● ASSIGNMENT: Filter out every line below that lacks "numpy", and copy the rest.

● GIVEN DATA:
┄┄┄┄┄┄┄┄┄┄

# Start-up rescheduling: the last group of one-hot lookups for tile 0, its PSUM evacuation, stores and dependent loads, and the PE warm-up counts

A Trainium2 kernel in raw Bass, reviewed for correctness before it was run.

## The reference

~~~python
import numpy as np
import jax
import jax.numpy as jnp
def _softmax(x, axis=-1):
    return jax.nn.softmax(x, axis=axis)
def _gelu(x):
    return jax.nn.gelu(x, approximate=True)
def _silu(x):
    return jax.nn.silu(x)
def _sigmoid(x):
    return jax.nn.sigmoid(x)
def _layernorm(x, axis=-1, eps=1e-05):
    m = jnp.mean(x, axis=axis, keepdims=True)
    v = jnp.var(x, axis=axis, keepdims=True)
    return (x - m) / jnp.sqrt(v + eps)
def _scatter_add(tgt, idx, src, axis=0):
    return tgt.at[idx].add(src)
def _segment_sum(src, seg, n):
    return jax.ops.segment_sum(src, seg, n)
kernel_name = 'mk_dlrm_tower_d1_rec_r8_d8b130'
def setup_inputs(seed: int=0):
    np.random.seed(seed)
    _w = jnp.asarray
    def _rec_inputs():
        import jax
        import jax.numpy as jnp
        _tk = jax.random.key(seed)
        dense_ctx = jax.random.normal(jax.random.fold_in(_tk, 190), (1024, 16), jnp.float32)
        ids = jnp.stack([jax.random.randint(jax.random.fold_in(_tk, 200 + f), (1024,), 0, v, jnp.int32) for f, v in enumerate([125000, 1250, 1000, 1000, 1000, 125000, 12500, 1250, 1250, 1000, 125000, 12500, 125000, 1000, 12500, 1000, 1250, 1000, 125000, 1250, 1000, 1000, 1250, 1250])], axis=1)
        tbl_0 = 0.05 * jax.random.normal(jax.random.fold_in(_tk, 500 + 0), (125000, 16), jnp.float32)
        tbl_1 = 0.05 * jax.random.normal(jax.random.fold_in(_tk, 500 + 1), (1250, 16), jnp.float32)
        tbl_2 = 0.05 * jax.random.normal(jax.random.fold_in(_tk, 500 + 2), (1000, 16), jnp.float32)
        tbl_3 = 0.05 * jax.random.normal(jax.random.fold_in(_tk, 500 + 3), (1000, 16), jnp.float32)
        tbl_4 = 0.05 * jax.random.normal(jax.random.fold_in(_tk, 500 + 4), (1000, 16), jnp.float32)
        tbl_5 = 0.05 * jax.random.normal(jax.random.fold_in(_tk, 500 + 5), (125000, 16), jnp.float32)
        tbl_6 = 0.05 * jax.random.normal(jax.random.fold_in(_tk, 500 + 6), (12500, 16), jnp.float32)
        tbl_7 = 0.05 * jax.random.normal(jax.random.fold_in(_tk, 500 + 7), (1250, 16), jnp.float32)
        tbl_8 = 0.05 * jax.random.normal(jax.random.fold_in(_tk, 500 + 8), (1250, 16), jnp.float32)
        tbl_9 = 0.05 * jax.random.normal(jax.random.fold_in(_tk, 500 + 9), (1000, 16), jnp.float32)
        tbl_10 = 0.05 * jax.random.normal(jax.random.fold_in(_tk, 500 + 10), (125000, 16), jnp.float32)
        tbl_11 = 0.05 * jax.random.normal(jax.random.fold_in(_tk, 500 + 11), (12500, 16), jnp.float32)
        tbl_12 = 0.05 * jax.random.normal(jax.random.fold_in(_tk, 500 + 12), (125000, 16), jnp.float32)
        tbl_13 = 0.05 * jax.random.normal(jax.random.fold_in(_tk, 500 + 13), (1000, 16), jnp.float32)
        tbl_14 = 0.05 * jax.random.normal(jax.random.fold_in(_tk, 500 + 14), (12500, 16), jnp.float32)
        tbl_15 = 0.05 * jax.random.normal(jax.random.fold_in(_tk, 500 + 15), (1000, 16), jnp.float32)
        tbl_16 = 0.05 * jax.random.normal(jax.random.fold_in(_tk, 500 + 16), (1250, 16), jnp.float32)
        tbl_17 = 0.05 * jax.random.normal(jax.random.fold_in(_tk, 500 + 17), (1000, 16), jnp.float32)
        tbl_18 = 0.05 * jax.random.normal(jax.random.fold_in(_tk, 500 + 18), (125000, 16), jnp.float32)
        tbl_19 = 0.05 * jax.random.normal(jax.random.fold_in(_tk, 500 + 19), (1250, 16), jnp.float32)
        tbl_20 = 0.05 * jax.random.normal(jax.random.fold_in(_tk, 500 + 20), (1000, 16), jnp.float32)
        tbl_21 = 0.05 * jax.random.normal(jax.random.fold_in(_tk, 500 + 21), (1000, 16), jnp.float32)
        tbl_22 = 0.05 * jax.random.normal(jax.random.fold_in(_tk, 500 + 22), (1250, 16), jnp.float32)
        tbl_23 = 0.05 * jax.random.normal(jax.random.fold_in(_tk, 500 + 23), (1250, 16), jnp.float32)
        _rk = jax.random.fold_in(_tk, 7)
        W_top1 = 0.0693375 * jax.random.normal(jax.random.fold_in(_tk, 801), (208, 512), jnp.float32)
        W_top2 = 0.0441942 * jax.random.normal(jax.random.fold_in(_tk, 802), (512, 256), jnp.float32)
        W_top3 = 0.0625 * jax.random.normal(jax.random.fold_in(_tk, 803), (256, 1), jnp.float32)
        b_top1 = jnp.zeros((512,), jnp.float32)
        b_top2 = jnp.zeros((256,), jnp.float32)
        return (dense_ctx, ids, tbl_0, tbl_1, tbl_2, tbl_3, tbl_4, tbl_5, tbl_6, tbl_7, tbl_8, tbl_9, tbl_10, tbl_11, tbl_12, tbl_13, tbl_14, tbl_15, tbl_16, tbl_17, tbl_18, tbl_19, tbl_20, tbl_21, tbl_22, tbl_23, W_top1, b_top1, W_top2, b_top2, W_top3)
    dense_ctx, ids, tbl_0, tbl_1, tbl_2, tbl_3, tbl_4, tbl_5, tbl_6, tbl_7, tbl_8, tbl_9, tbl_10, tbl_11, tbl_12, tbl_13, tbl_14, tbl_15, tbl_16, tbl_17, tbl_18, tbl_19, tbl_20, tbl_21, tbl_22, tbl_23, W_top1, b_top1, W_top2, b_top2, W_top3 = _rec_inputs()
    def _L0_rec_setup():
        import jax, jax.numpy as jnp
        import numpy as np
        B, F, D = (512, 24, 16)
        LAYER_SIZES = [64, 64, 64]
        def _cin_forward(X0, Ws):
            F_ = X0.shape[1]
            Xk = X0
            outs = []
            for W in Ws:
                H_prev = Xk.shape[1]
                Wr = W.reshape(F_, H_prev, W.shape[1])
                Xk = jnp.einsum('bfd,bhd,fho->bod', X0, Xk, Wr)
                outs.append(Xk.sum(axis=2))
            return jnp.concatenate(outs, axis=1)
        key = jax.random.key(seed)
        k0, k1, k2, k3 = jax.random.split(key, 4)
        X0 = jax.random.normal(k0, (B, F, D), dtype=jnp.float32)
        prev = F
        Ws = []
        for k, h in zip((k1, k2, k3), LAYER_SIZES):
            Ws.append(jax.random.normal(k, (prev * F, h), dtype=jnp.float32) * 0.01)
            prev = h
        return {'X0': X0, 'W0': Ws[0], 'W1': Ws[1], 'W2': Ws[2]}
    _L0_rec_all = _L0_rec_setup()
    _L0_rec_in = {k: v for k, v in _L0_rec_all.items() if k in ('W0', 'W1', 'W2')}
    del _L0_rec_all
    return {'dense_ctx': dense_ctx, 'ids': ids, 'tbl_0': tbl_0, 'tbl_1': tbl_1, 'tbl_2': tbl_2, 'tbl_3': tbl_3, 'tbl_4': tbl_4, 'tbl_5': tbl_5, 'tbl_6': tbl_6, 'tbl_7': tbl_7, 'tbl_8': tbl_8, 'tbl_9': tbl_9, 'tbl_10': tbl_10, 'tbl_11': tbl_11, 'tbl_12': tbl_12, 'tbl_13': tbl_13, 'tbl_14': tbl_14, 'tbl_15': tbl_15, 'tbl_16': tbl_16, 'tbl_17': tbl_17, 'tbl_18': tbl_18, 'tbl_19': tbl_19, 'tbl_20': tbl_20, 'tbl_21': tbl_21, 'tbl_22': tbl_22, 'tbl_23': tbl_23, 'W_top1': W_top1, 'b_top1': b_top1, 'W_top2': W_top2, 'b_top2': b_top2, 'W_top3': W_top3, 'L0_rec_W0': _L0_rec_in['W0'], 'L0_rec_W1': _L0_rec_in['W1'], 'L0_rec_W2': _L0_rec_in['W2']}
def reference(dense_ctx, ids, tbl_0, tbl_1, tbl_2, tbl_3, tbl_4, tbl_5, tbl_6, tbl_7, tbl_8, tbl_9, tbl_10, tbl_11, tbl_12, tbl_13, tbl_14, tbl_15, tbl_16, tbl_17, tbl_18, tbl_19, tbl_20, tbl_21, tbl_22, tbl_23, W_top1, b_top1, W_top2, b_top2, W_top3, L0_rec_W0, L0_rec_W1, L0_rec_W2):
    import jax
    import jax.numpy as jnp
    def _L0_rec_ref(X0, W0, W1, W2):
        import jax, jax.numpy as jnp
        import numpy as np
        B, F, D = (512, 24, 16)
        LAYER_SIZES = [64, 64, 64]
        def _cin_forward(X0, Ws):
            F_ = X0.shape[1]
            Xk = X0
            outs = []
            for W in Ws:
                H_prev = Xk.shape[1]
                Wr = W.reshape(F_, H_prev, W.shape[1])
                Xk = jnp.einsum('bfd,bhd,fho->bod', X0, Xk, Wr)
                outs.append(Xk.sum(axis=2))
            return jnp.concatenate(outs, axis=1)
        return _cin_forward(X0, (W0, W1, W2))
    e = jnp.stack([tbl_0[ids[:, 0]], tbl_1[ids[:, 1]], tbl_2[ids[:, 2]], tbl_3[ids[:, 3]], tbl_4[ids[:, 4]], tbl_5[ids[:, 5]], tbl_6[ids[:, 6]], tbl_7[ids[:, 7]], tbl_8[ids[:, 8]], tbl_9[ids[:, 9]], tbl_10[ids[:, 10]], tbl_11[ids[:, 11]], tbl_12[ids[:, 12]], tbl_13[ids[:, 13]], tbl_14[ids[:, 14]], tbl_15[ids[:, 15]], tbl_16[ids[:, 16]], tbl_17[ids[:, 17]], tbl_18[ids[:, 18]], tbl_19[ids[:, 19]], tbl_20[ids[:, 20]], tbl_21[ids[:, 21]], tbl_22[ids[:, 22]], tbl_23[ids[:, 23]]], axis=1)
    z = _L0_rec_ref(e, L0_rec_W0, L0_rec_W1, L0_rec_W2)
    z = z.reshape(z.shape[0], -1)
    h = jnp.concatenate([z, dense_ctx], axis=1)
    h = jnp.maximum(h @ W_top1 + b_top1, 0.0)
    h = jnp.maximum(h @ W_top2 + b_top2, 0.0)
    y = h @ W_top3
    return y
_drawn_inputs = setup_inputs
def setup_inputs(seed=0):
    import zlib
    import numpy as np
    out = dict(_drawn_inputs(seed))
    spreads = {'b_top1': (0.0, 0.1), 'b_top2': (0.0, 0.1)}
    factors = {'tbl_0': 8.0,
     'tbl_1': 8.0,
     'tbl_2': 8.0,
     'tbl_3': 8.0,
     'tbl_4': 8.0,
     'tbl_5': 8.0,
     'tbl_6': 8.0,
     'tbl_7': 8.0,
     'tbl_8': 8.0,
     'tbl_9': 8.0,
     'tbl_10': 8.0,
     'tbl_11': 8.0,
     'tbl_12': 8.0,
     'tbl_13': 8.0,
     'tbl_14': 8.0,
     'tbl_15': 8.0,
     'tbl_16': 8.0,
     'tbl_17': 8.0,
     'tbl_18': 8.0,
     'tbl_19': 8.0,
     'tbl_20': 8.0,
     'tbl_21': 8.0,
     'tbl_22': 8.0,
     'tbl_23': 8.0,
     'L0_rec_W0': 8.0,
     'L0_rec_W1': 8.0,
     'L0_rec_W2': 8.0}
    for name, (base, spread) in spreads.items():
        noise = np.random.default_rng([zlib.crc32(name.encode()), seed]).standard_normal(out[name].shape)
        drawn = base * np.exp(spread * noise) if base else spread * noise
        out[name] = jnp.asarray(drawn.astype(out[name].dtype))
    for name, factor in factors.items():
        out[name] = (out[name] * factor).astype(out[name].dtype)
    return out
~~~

┄┄┄┄┄┄┄┄┄┄

● EXERCISE ANSWER:
import numpy as np
import jax.numpy as jnp
        import jax.numpy as jnp
        import jax, jax.numpy as jnp
        import numpy as np
    import jax.numpy as jnp
        import jax, jax.numpy as jnp
        import numpy as np
    import numpy as np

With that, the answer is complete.